По отношению ко мне мама соблюдала дистанцию. Когда я была маленькой, она, разумеется, целовала и обнимала меня, как все нормальные матери; играла со мной, помогала шить платьишки куклам. Иногда она злилась на меня за непослушание и ставила в угол. Кроме того, она всегда бдительно следила, чтобы я была накормлена-напоена, ухожена и вовремя спать уложена. Когда мама работала во вторую смену, она специально приходила в садик «Снежинка», куда меня водили, чтобы проверить, как за мной смотрят воспитатели; а однажды устроила большой скандал, так как воспитатели меня проворонили и я самостоятельно, в два с половиной года, ушла домой. Правда, далеко уйти я не смогла: заблудилась между соседними садиками «Снегурочка» и «Пингвин», с горя описалась и подняла громкий рев. Там меня и нашла заплаканная мама, смеясь от счастья… Да, она меня любила… только почему-то редко говорила мне об этом. Однажды мама забрала меня из детсада, и по дороге домой я сказала ей, что люблю ее «сильно-сильно, больше Ленина». Мама остановилась, мягко взяла меня за обе руки и сказала: «Хорошо. Только не говори об этом никому, пожалуйста». Ленин был святыней и вождем всех народов, и мама боялась инакомыслия, неосознанно прививая и мне этот страх. Она искренне верила в светлое коммунистическое будущее, которое ждет всех, если поступать по заветам Ильича. Мама чтила нормы и мораль социалистического общества, несмотря на то что семью ее отца раскулачили и развеяли по ветру! Единство и борьба противоположностей! Святая простота! Смесь наивности, упрямства и выдуманных догм делали маму для окружающих ее людей одновременно и жертвой, и палачом.

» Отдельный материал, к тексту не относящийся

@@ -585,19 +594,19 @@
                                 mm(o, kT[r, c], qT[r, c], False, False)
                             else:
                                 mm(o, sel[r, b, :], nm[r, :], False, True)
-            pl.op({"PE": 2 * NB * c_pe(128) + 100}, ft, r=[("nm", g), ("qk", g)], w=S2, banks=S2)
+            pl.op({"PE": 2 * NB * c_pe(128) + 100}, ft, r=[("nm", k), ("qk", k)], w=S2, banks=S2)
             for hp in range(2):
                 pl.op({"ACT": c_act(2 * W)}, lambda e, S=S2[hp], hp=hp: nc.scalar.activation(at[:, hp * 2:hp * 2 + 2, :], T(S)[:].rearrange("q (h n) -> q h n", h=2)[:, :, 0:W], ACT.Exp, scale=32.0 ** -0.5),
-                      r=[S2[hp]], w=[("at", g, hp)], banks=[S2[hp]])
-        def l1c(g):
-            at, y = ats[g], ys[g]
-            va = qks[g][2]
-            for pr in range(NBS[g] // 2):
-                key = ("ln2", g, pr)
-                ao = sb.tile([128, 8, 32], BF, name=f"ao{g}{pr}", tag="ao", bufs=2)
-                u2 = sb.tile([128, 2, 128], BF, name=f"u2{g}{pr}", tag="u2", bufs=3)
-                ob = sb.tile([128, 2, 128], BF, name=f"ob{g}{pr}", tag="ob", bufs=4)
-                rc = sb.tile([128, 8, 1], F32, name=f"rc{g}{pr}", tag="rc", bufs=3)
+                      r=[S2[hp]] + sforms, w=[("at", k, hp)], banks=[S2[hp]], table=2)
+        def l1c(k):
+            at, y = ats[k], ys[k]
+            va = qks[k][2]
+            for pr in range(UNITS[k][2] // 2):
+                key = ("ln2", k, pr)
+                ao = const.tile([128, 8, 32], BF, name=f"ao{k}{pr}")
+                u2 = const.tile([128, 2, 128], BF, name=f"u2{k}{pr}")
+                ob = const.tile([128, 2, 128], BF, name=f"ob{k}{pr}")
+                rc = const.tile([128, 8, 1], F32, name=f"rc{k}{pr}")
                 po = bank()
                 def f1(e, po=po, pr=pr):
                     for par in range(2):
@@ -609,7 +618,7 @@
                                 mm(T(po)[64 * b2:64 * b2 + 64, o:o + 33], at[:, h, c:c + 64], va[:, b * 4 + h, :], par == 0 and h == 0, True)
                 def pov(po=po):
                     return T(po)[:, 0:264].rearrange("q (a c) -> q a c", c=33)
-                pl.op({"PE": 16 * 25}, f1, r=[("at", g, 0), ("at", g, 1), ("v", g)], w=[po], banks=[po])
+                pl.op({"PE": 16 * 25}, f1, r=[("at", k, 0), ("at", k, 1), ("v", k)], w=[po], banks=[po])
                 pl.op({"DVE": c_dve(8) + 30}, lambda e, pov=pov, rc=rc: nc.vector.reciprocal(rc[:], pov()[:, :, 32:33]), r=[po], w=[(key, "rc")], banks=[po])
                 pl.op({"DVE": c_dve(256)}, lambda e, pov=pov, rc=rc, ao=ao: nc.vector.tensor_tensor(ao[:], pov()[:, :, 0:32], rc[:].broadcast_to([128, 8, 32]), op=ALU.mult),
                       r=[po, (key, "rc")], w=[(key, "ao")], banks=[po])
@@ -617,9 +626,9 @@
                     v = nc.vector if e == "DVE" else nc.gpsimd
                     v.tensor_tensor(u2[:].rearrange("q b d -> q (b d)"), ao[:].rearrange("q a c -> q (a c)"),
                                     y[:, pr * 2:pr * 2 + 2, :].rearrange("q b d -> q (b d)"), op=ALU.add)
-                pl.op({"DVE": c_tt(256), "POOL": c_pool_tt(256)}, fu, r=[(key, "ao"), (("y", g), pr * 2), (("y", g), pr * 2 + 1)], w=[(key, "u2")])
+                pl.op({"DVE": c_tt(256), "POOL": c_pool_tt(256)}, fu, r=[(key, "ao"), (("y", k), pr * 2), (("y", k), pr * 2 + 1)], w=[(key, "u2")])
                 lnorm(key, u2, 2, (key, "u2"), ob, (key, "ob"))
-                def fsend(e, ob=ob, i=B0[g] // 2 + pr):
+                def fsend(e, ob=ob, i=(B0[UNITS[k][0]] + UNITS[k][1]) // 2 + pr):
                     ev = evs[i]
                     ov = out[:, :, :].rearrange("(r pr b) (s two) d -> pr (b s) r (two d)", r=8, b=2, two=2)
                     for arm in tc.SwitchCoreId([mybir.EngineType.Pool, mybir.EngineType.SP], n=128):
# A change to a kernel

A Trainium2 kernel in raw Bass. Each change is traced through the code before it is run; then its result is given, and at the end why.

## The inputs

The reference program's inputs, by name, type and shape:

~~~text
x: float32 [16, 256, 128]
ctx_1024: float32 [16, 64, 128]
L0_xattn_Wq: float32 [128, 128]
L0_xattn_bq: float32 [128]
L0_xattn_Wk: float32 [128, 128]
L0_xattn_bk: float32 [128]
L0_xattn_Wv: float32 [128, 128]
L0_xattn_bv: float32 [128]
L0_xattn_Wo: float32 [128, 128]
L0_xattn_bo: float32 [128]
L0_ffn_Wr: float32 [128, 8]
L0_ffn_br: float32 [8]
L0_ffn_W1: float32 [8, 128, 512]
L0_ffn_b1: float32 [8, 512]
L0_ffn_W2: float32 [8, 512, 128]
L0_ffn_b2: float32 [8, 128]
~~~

Мама всегда вела себя как идеал, образец; не было у нее изъяна ни в прошлом, ни в будущем. Она все делала правильно. Замуж вышла по любви, муж – ее единственный мужчина за всю жизнь; дома – блеск и чистота, еда всегда на плите; сама мать – аккуратная, образованная, и нет в ней никакого явного недостатка.
Мне казалось, что я не отвечаю ее критериям, и не верилось в ее любовь ко мне. Я боялась ее расстроить, потому что она потом почти всегда плакала и не хотела ни с кем разговаривать. Тогда я начинала думать, что, если б меня на свете не было, она была бы не такой несчастной.
И вот родилась сестренка Даша. Мама плакала. Моя радость сменялась то тоской, то разочарованием. Даша тоже плакала, и днем и ночью, и днем и ночью, и опять днем и ночью. Иногда вместе с ней начинала плакать и я.
Врачи велели кормить Дашу строго через три часа, иначе – напугали они – будут проблемы с желудком. Но Даша не знала об этом и почему-то хотела есть чаще. От голода она кричала, а мать опять плакала, не смея нарушить запрет врачей и опасаясь еще больших осложнений. Голодная, Даша не хотела спать, и мы трясли ее по квартире в коляске как сумасшедшие. Папа не выдерживал, как он сам выражался, «великого плача княгини Ольги» и постоянного ора Дашеньки и стал приходить с работы как можно позже, оправдываясь заработанными на «шабашках» деньгами.